Go through the entries below and print, exactly, the lines starting at the one with "So npu = 20+1+13" and ending at the one with "- (132,146) amr", keeping both ends and no others.

Records for processing Block Start

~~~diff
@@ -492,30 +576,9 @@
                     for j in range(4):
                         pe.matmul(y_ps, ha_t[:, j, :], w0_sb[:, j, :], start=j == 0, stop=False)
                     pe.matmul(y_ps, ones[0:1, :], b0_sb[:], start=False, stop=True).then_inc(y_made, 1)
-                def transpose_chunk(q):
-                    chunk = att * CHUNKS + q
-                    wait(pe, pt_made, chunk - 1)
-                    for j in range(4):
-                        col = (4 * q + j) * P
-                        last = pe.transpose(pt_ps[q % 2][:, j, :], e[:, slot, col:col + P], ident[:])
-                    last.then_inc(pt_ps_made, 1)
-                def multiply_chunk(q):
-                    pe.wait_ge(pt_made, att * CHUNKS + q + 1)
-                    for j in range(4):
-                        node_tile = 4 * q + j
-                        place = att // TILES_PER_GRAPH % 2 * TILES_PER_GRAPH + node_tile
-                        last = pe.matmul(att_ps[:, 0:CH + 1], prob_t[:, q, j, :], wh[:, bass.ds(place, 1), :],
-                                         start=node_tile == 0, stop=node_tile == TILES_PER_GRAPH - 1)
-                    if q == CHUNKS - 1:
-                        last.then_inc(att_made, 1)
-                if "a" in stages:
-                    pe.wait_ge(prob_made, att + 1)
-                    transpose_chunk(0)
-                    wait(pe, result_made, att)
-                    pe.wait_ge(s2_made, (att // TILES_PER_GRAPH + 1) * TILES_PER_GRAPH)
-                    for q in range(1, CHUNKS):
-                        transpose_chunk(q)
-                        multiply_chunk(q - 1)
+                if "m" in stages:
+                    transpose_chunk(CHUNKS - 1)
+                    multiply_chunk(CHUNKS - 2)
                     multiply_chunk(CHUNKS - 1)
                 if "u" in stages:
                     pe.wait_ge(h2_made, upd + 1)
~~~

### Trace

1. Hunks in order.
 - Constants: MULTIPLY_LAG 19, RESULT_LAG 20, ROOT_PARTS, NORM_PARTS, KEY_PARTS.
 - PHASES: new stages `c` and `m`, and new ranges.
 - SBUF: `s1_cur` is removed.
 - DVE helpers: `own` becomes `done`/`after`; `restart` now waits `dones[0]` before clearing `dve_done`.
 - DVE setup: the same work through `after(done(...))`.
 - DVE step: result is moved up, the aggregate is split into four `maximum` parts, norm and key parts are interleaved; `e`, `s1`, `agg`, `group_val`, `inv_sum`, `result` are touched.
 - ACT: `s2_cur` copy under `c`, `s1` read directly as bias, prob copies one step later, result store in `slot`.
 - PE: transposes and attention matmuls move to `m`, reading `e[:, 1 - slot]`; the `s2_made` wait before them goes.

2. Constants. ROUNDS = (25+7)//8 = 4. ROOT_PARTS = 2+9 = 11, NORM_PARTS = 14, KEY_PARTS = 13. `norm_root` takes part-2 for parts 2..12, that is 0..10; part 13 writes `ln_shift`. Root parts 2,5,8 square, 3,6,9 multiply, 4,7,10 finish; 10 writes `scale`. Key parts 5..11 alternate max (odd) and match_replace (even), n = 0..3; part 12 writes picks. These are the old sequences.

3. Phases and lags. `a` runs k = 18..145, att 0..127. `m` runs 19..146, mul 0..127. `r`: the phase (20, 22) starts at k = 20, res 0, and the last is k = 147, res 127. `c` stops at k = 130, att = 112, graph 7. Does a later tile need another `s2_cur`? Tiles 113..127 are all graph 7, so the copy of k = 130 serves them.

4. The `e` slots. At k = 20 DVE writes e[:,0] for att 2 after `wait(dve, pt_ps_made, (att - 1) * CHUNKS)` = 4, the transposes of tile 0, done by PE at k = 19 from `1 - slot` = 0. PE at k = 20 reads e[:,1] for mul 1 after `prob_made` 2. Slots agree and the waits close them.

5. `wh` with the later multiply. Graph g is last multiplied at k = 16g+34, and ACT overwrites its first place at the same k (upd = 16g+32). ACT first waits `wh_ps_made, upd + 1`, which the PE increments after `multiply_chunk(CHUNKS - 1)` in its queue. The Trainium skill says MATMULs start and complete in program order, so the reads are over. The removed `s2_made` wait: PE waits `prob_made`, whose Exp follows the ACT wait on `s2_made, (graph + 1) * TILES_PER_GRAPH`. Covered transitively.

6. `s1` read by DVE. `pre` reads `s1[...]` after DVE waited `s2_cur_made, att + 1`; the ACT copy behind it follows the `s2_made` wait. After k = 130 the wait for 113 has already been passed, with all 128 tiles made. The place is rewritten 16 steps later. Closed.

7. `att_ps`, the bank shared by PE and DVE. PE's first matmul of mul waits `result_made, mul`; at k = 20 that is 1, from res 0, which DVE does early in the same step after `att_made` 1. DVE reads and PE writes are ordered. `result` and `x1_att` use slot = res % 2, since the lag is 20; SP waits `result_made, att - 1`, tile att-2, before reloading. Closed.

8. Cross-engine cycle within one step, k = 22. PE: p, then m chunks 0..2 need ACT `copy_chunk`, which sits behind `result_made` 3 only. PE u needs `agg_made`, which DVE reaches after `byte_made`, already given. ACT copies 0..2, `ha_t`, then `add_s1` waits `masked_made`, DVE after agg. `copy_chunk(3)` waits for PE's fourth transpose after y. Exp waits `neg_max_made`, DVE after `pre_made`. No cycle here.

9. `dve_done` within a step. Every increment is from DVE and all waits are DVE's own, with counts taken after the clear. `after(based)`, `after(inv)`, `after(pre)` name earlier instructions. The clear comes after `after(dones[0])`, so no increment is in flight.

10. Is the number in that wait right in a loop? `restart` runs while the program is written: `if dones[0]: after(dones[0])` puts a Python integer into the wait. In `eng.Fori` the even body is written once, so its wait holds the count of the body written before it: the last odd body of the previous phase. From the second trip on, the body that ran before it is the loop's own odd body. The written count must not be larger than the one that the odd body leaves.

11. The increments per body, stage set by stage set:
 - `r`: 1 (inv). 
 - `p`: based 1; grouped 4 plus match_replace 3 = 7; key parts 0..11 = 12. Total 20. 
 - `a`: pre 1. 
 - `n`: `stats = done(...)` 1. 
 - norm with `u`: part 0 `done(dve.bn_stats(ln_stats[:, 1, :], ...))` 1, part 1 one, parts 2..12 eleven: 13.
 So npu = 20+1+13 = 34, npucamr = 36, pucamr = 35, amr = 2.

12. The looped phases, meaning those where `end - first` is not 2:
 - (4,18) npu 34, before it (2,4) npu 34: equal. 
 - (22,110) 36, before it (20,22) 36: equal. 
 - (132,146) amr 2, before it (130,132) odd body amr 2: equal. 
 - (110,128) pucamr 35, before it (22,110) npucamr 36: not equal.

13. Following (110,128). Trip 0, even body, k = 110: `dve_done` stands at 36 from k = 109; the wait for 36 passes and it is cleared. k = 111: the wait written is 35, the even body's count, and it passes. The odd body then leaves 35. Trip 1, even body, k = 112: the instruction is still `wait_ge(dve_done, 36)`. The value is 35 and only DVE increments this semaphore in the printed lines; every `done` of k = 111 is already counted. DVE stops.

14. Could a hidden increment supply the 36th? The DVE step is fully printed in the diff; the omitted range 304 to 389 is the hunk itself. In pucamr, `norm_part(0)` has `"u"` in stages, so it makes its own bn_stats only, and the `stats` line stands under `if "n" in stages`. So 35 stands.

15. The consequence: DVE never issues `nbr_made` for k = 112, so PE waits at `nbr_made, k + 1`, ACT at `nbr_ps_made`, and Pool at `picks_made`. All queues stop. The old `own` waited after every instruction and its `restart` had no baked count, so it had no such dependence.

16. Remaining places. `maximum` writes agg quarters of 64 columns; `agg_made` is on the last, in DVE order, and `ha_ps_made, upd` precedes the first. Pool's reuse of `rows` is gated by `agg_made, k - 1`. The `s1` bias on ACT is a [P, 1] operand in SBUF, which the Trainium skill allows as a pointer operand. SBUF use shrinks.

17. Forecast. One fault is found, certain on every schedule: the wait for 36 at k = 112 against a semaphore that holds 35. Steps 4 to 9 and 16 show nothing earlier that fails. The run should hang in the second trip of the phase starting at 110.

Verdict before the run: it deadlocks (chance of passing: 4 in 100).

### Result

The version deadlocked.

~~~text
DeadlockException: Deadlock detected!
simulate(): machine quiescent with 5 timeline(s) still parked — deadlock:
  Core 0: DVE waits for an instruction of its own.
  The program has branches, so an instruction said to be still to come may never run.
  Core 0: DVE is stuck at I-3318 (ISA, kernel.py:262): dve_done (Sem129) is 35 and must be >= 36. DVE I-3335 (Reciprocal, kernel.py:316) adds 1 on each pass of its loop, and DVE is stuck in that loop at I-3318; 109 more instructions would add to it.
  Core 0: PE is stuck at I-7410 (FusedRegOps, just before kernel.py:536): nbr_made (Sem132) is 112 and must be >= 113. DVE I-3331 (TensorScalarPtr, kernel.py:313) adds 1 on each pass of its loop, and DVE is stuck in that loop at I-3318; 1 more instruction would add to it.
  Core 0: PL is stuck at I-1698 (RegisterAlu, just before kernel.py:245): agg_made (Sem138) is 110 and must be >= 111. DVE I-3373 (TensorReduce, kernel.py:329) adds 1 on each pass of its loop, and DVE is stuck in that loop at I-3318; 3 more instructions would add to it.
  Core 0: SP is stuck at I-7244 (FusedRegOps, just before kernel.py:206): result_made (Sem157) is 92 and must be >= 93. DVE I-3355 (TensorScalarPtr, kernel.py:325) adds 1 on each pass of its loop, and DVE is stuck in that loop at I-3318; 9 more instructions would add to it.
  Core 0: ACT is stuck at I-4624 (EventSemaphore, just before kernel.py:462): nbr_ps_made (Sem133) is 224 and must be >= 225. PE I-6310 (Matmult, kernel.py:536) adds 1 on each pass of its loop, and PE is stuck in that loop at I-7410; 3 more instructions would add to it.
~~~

Records for processing Block End

◆ Result
 So npu = 20+1+13 = 34, npucamr = 36, pucamr = 35, amr = 2.

12. The looped phases, meaning those where `end - first` is not 2:
 - (4,18) npu 34, before it (2,4) npu 34: equal. 
 - (22,110) 36, before it (20,22) 36: equal. 
 - (132,146) amr 2, before it (130,132) odd body amr 2: equal. 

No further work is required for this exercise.